WORK ITEM - Return the following from the records below: each line, word for word, starting with the line that contains "Before work is" and going on through the line that contains "- GpSimd's tensor_scalar", with nothing outside that range.

Records contained in a dataset -
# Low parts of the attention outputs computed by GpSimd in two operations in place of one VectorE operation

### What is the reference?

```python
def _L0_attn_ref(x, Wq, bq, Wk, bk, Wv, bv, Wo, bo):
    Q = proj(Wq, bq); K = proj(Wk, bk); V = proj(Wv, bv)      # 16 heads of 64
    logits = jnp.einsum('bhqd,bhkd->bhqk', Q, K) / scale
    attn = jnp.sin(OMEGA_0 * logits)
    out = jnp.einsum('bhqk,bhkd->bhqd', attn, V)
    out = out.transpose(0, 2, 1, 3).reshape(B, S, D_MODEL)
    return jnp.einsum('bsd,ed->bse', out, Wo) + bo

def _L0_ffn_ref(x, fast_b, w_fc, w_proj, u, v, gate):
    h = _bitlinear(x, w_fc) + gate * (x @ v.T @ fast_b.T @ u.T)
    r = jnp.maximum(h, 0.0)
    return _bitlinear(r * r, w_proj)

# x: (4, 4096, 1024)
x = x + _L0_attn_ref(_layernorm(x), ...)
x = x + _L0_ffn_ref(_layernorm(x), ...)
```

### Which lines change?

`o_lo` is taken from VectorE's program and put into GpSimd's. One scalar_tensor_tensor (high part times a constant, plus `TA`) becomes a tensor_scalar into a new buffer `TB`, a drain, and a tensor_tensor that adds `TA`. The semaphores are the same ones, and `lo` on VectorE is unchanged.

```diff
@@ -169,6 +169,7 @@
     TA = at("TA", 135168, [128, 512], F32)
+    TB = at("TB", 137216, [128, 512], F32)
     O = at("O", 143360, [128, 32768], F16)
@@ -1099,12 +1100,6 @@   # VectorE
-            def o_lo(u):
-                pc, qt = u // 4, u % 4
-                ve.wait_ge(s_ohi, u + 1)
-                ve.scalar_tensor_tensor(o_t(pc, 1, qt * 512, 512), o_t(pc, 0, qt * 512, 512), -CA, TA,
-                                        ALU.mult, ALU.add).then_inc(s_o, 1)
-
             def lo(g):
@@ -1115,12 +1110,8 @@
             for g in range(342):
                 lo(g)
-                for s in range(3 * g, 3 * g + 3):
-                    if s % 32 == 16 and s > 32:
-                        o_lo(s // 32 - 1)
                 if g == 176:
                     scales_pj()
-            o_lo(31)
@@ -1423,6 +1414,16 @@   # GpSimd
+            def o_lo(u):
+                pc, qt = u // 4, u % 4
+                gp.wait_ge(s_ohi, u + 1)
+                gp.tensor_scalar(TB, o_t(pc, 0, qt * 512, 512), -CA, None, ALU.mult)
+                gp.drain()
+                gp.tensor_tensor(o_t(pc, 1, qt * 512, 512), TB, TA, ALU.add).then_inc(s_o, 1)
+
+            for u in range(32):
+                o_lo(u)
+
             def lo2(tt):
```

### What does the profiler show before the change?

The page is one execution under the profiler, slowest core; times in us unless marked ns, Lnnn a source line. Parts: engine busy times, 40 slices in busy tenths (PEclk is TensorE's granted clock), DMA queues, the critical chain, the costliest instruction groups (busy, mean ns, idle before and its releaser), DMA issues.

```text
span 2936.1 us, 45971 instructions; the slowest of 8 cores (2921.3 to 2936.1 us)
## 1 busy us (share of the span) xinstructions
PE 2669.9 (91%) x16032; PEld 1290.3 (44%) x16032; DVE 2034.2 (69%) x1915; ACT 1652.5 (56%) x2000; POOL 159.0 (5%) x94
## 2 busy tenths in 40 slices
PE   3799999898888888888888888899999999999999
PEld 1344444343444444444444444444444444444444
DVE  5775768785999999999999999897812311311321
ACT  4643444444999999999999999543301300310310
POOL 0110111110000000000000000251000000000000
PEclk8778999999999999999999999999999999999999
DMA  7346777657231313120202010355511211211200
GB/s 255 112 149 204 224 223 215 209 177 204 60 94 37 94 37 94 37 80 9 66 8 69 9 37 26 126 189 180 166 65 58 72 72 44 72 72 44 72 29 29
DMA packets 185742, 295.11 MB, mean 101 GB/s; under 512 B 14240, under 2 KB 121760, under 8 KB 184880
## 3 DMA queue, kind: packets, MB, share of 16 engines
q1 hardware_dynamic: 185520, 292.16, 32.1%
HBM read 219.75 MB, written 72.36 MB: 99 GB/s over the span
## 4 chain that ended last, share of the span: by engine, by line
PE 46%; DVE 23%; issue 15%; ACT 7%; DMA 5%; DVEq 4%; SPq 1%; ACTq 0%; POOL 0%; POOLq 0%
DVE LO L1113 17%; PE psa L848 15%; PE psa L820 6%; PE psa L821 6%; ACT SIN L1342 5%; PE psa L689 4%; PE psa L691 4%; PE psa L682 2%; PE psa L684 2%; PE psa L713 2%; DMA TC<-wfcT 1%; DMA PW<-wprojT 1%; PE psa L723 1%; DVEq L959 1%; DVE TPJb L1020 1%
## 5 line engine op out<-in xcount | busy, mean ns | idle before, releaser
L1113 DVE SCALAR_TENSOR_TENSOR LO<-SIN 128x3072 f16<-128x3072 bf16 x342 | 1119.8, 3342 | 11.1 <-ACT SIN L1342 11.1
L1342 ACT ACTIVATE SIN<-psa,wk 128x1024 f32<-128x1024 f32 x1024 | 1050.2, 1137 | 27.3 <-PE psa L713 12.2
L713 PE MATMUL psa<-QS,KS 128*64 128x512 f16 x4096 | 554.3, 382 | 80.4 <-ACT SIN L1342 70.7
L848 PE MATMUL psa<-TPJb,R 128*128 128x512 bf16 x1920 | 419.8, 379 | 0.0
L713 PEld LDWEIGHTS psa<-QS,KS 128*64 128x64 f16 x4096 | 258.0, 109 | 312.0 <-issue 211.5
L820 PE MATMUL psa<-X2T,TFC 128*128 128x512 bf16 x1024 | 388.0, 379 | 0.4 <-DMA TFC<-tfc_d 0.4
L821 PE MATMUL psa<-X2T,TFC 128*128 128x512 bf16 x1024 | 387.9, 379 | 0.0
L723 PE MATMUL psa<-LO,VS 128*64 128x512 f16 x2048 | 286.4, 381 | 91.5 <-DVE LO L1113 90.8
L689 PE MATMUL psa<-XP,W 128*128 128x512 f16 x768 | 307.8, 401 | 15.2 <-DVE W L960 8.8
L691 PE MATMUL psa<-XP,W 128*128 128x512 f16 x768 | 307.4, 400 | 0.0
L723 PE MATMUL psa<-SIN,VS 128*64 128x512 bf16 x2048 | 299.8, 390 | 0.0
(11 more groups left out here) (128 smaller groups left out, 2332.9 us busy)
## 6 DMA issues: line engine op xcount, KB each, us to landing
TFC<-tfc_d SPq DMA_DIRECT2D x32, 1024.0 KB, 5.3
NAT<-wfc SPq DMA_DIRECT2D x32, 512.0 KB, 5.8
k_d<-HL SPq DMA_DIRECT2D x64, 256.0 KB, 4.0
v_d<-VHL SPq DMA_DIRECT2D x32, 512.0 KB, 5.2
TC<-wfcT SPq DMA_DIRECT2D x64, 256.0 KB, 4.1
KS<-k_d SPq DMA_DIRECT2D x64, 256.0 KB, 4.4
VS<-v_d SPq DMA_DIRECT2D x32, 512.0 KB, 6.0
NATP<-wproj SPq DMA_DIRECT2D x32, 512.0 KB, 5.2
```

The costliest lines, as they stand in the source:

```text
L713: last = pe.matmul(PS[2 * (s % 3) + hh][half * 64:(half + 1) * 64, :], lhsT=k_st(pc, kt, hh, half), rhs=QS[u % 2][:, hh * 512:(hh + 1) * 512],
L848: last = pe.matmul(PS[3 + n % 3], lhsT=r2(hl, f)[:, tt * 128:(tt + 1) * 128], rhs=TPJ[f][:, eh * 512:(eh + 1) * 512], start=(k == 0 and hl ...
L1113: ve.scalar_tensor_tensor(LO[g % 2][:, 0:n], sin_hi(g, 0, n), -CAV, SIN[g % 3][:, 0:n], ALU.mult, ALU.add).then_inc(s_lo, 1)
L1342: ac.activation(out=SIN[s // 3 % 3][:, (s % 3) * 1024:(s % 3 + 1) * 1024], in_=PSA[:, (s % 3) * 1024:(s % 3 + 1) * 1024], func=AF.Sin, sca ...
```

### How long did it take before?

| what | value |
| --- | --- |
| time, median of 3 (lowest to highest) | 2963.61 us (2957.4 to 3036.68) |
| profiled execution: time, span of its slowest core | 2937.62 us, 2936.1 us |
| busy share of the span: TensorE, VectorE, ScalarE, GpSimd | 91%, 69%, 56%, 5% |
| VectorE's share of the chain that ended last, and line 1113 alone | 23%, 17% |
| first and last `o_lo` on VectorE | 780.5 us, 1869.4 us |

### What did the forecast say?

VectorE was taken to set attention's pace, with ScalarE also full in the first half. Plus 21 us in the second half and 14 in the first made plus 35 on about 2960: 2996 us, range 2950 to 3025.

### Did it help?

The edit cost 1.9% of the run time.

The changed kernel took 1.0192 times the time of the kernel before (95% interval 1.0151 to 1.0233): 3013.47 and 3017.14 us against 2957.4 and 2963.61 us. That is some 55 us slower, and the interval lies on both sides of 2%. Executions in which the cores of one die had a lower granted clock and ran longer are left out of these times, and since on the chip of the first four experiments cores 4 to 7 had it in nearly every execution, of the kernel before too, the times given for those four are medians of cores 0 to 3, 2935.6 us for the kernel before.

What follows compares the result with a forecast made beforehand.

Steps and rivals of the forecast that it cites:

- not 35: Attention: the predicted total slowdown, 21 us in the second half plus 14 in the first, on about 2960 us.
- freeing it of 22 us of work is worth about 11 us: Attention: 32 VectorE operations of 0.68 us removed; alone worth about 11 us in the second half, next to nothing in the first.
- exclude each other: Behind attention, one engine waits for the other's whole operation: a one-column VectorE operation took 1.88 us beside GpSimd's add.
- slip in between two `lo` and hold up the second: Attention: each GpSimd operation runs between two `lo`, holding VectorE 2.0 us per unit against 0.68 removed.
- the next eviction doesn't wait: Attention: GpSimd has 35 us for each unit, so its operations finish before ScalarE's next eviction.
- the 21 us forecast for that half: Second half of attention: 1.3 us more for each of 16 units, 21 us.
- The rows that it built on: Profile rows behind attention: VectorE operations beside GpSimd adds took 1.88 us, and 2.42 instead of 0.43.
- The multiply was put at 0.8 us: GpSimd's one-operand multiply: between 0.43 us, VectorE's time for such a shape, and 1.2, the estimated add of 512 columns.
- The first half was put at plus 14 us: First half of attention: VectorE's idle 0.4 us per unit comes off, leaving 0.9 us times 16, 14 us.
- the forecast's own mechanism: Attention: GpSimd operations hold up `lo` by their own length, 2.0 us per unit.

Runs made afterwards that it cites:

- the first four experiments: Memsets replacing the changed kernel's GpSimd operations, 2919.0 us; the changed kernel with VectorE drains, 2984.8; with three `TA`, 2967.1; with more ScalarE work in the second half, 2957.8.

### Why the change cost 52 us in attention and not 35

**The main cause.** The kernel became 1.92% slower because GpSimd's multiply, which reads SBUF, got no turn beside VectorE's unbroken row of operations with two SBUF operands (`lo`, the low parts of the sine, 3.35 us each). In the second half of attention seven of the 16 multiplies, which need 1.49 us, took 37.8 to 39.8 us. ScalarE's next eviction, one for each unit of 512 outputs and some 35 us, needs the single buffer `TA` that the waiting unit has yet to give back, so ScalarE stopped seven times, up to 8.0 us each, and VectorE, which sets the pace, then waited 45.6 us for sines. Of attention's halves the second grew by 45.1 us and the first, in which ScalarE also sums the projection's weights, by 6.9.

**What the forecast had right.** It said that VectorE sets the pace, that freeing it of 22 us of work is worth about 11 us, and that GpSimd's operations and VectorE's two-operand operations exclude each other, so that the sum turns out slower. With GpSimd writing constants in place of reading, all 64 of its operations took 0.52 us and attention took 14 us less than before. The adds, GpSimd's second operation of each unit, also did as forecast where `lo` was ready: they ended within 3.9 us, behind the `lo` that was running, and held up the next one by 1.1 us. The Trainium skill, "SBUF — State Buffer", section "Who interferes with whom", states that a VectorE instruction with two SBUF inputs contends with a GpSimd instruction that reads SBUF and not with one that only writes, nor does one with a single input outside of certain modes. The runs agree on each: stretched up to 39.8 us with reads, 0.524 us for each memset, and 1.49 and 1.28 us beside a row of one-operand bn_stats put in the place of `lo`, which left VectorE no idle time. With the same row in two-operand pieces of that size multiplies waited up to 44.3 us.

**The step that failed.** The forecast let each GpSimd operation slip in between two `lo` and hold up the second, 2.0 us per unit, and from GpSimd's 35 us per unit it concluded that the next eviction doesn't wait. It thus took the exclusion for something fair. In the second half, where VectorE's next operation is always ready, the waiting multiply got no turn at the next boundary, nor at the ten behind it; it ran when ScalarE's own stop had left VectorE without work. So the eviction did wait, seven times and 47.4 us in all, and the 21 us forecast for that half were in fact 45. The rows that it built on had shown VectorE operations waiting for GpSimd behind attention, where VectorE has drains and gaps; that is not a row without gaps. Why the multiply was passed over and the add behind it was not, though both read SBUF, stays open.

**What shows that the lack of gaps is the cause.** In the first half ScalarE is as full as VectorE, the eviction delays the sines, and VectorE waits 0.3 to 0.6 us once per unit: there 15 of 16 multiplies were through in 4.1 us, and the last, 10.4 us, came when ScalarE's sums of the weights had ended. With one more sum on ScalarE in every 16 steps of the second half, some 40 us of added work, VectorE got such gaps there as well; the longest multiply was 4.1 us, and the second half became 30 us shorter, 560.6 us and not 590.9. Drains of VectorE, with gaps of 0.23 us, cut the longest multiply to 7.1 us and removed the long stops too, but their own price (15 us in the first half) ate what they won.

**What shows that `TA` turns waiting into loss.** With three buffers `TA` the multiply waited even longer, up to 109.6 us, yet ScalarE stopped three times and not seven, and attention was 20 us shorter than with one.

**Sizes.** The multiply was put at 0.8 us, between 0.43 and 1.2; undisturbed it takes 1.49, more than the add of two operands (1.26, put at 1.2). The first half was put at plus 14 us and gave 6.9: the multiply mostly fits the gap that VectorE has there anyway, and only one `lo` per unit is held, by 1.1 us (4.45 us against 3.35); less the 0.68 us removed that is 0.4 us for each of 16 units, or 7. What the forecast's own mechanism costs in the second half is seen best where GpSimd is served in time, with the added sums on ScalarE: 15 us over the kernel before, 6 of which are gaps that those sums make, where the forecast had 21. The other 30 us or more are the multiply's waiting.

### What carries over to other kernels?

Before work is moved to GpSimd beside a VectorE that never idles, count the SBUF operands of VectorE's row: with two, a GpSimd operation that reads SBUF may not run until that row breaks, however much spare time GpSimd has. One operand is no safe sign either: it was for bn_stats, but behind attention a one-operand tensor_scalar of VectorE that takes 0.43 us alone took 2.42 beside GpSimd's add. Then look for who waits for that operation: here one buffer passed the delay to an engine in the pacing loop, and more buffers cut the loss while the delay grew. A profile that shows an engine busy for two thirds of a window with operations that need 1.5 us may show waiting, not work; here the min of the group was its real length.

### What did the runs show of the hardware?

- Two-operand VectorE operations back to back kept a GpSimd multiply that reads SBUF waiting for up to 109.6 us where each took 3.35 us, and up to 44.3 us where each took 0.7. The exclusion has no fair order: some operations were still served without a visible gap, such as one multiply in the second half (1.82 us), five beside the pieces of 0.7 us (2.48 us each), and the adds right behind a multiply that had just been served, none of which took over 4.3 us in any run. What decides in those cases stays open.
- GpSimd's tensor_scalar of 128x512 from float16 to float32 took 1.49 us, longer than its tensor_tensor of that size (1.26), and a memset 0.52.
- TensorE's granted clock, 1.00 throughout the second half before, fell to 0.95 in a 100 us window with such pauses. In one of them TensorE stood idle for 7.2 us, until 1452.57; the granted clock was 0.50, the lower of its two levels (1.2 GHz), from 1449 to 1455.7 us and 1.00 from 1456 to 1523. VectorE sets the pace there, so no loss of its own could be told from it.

FINISHED EXERCISE -
Before work is moved to GpSimd beside a VectorE that never idles, count the SBUF operands of VectorE's row: with two, a GpSimd operation that reads SBUF may not run until that row breaks, however much spare time GpSimd has. One operand is no safe sign either: it was for bn_stats, but behind attention a one-operand tensor_scalar of VectorE that takes 0.43 us alone took 2.42 beside GpSimd's add. Then look for who waits for that operation: here one buffer passed the delay to an engine in the pacing loop, and more buffers cut the loss while the delay grew. A profile that shows an engine busy for two thirds of a window with operations that need 1.5 us may show waiting, not work; here the min of the group was its real length.

### What did the runs show of the hardware?

- Two-operand VectorE operations back to back kept a GpSimd multiply that reads SBUF waiting for up to 109.6 us where each took 3.35 us, and up to 44.3 us where each took 0.7. The exclusion has no fair order: some operations were still served without a visible gap, such as one multiply in the second half (1.82 us), five beside the pieces of 0.7 us (2.48 us each), and the adds right behind a multiply that had just been served, none of which took over 4.3 us in any run. What decides in those cases stays open.
- GpSimd's tensor_scalar of 128x512 from float16 to float32 took 1.49 us, longer than its tensor_tensor of that size (1.26), and a memset 0.52.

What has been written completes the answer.